Gingerninj · 07/09/2018 19:16

My mum died yesterday morning, it didn't come as a surprise honestly, she'd been ill for a long time. I had a bit of a cry privately then carried on with my day, I feel guilty because I don't not as upset as people expect me to be, of course I'm upset though. We had a difficult relationship and haven't been close since i was really young. Then my dad died when i was 11 and our relationship only got worse from there, i was angry at her for just carrying on like nothing had happened, like he never existed. As i got older I was convinced i didn't need her and i could look after myself, she never really made time for me anyway. So when i needed her most i felt like i couldn't go to her anymore. That's how it's been ever since, we haven't really argued in years but we never really spoke either, a phone call every few weeks and maybe I'd pop in and see her when i was visiting others. I think I mostly just feel guilt and regret, i regret never telling her i loved her or even showing her but at the time she never did that for me

OP posts:
peppapigkeepsthemquiet · 08/09/2018 18:44

I don’t really know what to say to you. But I’ve noticed that no one replied, so hopefully my reply will bump this for you and someone better with words than me will come along. Much love to you though.

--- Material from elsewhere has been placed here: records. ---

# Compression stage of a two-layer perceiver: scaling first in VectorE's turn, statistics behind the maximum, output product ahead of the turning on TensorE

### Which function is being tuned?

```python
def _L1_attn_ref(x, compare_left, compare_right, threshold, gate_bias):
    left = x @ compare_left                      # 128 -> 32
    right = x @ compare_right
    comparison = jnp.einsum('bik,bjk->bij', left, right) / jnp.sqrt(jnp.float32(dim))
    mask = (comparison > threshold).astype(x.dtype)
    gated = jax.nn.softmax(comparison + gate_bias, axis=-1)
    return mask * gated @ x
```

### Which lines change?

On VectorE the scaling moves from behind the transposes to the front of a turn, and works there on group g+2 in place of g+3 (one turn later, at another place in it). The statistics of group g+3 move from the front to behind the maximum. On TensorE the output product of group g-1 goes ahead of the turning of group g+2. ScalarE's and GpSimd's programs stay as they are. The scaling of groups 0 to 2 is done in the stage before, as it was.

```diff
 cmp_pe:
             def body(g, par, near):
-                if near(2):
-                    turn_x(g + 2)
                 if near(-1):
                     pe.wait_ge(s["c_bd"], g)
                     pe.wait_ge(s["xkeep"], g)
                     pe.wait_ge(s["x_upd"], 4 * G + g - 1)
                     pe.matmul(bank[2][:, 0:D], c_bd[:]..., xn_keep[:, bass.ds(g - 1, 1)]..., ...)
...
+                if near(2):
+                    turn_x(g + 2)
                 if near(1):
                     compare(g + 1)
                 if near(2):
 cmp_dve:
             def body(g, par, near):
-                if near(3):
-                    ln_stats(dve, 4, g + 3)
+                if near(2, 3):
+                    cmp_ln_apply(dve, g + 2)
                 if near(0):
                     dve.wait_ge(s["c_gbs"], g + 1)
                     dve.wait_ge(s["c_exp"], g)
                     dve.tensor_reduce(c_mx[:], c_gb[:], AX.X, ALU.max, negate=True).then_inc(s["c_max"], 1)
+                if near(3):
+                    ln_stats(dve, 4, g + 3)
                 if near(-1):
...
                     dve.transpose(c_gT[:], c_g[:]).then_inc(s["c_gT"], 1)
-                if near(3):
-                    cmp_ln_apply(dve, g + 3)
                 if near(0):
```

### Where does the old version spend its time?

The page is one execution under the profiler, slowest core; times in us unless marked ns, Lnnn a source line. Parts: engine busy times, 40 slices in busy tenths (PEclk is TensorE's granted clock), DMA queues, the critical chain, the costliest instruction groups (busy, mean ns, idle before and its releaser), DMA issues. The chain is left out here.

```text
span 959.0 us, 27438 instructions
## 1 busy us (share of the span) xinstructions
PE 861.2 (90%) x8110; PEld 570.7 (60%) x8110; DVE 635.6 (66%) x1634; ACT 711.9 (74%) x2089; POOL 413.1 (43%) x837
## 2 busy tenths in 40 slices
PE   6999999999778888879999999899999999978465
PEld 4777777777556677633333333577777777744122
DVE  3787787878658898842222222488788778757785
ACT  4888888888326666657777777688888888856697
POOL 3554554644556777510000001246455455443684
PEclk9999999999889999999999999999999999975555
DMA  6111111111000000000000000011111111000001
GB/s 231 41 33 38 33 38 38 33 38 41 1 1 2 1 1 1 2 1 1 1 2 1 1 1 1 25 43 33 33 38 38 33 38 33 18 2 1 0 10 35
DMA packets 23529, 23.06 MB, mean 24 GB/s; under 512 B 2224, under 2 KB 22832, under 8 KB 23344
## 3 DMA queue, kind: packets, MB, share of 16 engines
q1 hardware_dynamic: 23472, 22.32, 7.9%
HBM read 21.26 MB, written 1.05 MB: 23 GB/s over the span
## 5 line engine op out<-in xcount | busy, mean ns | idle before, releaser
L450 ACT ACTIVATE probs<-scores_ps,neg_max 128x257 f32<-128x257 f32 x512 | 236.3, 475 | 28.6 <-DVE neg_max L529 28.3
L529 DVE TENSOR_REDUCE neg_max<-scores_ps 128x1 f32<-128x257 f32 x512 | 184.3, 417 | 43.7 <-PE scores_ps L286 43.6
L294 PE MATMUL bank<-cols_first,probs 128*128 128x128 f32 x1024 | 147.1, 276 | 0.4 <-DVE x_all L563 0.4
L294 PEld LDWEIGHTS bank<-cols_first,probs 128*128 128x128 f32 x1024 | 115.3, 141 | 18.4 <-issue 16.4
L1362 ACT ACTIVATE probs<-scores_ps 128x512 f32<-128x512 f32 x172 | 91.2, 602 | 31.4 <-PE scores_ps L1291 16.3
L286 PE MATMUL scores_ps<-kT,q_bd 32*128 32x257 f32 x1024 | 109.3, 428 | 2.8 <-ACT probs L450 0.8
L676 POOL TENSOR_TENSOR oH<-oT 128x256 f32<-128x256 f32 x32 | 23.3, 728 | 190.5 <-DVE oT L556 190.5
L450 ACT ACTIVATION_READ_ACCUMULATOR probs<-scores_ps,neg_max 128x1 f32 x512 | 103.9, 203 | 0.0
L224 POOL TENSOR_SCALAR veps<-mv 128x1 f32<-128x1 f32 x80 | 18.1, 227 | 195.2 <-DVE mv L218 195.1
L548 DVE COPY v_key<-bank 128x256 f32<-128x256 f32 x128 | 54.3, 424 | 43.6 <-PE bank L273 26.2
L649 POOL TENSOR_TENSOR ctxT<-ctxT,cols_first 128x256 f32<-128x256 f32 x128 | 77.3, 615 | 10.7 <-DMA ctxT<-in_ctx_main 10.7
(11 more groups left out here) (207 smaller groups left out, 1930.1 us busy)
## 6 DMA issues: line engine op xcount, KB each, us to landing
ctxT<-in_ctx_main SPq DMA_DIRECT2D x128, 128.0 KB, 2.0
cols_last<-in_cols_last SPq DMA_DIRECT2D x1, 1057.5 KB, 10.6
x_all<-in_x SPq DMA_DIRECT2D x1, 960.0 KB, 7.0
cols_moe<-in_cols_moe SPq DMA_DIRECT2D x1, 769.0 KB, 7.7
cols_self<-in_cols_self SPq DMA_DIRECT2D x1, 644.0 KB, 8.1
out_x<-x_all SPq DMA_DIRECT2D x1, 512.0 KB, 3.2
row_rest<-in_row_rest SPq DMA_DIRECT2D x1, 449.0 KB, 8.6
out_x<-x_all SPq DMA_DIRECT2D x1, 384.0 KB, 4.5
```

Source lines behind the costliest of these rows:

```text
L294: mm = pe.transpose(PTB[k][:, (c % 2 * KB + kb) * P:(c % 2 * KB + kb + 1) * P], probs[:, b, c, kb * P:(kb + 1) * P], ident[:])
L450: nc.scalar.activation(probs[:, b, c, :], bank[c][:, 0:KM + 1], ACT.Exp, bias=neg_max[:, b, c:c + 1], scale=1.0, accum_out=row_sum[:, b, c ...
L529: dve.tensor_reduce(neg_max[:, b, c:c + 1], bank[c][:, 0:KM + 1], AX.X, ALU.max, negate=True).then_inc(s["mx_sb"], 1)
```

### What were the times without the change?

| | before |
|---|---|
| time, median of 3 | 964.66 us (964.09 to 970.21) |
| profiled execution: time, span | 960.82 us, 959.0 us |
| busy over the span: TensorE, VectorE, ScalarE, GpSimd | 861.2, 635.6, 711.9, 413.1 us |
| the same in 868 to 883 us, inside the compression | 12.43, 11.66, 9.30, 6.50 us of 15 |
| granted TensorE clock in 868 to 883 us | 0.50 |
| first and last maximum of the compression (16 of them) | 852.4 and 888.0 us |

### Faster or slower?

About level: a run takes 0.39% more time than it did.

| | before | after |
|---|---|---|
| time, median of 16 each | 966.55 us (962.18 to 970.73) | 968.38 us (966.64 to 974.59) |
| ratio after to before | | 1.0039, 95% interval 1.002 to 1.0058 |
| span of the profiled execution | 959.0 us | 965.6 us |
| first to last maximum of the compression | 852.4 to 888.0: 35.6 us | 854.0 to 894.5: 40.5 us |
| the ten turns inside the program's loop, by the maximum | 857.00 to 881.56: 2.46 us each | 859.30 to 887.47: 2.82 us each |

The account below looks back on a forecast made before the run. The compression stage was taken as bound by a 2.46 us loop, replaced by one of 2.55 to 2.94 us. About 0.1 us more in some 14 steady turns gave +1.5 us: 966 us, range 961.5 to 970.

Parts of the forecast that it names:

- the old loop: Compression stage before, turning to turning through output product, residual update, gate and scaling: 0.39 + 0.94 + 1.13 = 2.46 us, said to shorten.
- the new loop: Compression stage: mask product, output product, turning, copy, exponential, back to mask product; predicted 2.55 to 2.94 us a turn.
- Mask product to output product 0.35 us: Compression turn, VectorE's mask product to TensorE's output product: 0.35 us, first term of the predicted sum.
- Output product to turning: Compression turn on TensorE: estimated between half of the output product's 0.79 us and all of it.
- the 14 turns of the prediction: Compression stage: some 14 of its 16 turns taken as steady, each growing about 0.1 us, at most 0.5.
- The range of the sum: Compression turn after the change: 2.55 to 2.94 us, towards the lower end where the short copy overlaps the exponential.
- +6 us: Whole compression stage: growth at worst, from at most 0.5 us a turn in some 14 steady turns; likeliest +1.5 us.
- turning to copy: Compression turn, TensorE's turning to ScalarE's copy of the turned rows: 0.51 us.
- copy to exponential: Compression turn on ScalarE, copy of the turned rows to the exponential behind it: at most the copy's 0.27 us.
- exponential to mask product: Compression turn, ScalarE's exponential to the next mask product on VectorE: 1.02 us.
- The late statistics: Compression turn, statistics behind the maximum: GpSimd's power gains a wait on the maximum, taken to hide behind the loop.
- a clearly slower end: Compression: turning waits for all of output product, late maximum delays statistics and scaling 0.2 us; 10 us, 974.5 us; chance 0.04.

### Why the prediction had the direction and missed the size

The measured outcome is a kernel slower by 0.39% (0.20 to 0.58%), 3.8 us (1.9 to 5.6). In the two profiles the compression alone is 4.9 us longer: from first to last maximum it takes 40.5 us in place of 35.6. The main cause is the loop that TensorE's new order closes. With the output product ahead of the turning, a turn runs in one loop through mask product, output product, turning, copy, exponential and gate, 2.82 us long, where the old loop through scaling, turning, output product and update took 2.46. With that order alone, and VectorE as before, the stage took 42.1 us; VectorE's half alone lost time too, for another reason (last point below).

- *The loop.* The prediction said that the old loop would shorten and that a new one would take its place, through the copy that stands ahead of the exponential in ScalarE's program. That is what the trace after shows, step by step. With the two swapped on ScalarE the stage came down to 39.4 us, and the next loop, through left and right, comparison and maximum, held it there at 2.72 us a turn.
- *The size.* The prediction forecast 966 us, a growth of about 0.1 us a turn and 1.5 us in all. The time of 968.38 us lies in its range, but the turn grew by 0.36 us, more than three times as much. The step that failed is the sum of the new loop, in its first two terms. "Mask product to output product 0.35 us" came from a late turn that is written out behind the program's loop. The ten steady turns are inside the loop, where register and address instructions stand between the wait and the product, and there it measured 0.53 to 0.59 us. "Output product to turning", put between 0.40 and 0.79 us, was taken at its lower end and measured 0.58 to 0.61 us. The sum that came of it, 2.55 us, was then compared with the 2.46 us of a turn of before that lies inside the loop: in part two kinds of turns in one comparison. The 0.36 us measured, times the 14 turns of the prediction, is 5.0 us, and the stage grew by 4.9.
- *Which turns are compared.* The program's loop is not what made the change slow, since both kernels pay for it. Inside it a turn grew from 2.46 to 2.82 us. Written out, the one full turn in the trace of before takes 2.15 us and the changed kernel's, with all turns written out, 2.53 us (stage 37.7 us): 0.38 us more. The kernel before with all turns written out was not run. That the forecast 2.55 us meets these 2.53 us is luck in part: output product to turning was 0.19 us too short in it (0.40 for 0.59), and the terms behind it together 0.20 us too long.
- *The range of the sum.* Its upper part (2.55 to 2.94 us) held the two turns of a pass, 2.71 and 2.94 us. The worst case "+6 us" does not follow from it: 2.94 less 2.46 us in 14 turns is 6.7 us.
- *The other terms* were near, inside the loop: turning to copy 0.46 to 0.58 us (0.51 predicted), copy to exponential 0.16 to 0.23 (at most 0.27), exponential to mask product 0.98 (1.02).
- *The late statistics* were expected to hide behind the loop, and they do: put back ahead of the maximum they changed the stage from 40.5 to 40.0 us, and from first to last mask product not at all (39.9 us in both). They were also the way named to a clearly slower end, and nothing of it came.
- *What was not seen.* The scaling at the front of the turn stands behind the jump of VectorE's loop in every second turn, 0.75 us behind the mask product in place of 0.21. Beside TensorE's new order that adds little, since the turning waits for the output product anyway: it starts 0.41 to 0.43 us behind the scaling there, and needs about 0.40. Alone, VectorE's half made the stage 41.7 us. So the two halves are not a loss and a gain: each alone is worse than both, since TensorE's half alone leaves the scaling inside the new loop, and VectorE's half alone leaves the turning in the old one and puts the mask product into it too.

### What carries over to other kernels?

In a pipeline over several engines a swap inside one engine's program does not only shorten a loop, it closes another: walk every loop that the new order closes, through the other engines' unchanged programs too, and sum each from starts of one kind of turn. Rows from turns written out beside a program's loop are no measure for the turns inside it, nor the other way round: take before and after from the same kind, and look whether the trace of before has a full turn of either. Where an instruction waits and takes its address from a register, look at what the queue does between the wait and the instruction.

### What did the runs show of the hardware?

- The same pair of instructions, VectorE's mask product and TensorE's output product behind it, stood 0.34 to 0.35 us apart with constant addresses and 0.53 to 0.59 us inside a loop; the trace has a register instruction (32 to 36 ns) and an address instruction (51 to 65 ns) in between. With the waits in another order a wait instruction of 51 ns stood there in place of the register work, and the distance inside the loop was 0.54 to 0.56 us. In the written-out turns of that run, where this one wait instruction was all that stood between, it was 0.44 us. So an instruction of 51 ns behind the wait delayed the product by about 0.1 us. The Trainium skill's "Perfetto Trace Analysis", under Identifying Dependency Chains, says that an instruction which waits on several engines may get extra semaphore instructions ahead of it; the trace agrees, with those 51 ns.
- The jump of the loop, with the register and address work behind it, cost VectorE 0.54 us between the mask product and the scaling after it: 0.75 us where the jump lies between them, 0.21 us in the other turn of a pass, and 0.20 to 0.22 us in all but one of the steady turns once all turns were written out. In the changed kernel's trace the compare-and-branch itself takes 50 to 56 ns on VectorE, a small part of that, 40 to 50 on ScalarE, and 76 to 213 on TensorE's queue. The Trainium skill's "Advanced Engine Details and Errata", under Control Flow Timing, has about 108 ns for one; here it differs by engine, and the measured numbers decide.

Puddelchen · 08/09/2018 18:47

I would say it is too soon to know how you will react, feelings may come out much later. Stay strong.

AlmaGeddon · 08/09/2018 18:52

I suspect you feelings are normal in the circumstances as you were not close. My DM was very poorly for several months - it was a relief when she passed as quality of life was poor - and sad. I have pangs if regret and sadness but do not miss her, perhaps just regret not seeing more of her over the years.

FadedRed · 08/09/2018 19:02

Whatever you are feeling, or not feeling, at present is 'normal'. There is no right or wrong way to grieve, everyone's situation is different and unique, though some might be similar they are never the same.
When people say, to any situation, "I know gow you feel." they actually don't. They might know how they felt in a similar situation, or think they can imagine how they would feel, but they are not you, so they don't know.
Losing your parents can be a very difficult thing to come to terms with, whatever the previous relationship has been.
There is no one right way.
Flowers sorry for you loss.

Want2beme · 08/09/2018 20:48

Is there someone you'd like to speak to IRL who can help you to cope with your feelings? Maybe seeing a grief counsellor would be good for you. Even though your relationship was distant, your loss is heavyFlowers

TheQueef · 08/09/2018 20:50

Sorry for your loss. Flowers

Give yourself permission to take time to grieve. There is no right or wrong, be gentle with yourself.

MrsMozart · 08/09/2018 20:53

TheQueef has wise words.

SheSparkles · 08/09/2018 20:57

No one can tell you how to react. Your feelings are your own and no one, least of all you, should question or criticise them. It sounds like you had a complicated relationship with your mum so it’s understandable that your feelings might be a bit complicated too.
Go easy on yourself xx

Soozikinzii · 08/09/2018 21:11

My Mum also died this summer so I felt I should respond . My dad also died when I was a child so I felt we had a similar situation. It sounds as if you didn't have a great relationship with your mum and that's why you feel so confused. Whatever the situation was it's a big change when both your parents have died. Take it easy on yourself it's a very delicate time .Thinking of you x

Ohyesiam · 08/09/2018 21:24

Grief is really complicated, it has stages for everyone( denial, anger bargaining, depression and resolve), and the hardest relationships to grieve are the complex , unresolved or ambivalent ones.
There is your grief, your unresolved feelings about how your mum was for you, and your unmet needs, as well as your already complex grief.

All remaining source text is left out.